Dataset records START

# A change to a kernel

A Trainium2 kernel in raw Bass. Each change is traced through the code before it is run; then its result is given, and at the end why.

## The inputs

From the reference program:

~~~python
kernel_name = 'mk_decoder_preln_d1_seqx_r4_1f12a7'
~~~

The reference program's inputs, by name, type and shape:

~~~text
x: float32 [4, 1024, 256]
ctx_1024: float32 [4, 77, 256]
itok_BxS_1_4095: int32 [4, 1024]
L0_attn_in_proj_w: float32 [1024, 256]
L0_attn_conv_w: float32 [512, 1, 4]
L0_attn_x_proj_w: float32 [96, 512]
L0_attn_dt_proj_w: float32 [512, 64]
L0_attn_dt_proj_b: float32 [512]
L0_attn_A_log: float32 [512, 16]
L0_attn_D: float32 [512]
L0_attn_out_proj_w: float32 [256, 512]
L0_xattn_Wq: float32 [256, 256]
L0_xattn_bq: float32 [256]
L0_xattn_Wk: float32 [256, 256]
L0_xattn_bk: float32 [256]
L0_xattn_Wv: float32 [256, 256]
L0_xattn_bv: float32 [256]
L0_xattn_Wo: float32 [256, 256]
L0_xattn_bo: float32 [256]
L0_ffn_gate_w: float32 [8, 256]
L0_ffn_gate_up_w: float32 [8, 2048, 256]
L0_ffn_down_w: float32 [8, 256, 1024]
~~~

Dataset records END

Exercise goal ▸ An exact copy of every record is needed.

Answer for the task ▸
# A change to a kernel

A Trainium2 kernel in raw Bass. Each change is traced through the code before it is run; then its result is given, and at the end why.

## The inputs

From the reference program:

~~~python
kernel_name = 'mk_decoder_preln_d1_seqx_r4_1f12a7'
~~~

The reference program's inputs, by name, type and shape:

~~~text
x: float32 [4, 1024, 256]
ctx_1024: float32 [4, 77, 256]
itok_BxS_1_4095: int32 [4, 1024]
L0_attn_in_proj_w: float32 [1024, 256]
L0_attn_conv_w: float32 [512, 1, 4]
L0_attn_x_proj_w: float32 [96, 512]
L0_attn_dt_proj_w: float32 [512, 64]
L0_attn_dt_proj_b: float32 [512]
L0_attn_A_log: float32 [512, 16]
L0_attn_D: float32 [512]
L0_attn_out_proj_w: float32 [256, 512]
L0_xattn_Wq: float32 [256, 256]
L0_xattn_bq: float32 [256]
L0_xattn_Wk: float32 [256, 256]
L0_xattn_bk: float32 [256]
L0_xattn_Wv: float32 [256, 256]
L0_xattn_bv: float32 [256]
L0_xattn_Wo: float32 [256, 256]
L0_xattn_bo: float32 [256]
L0_ffn_gate_w: float32 [8, 256]
L0_ffn_gate_up_w: float32 [8, 2048, 256]
L0_ffn_down_w: float32 [8, 256, 1024]
~~~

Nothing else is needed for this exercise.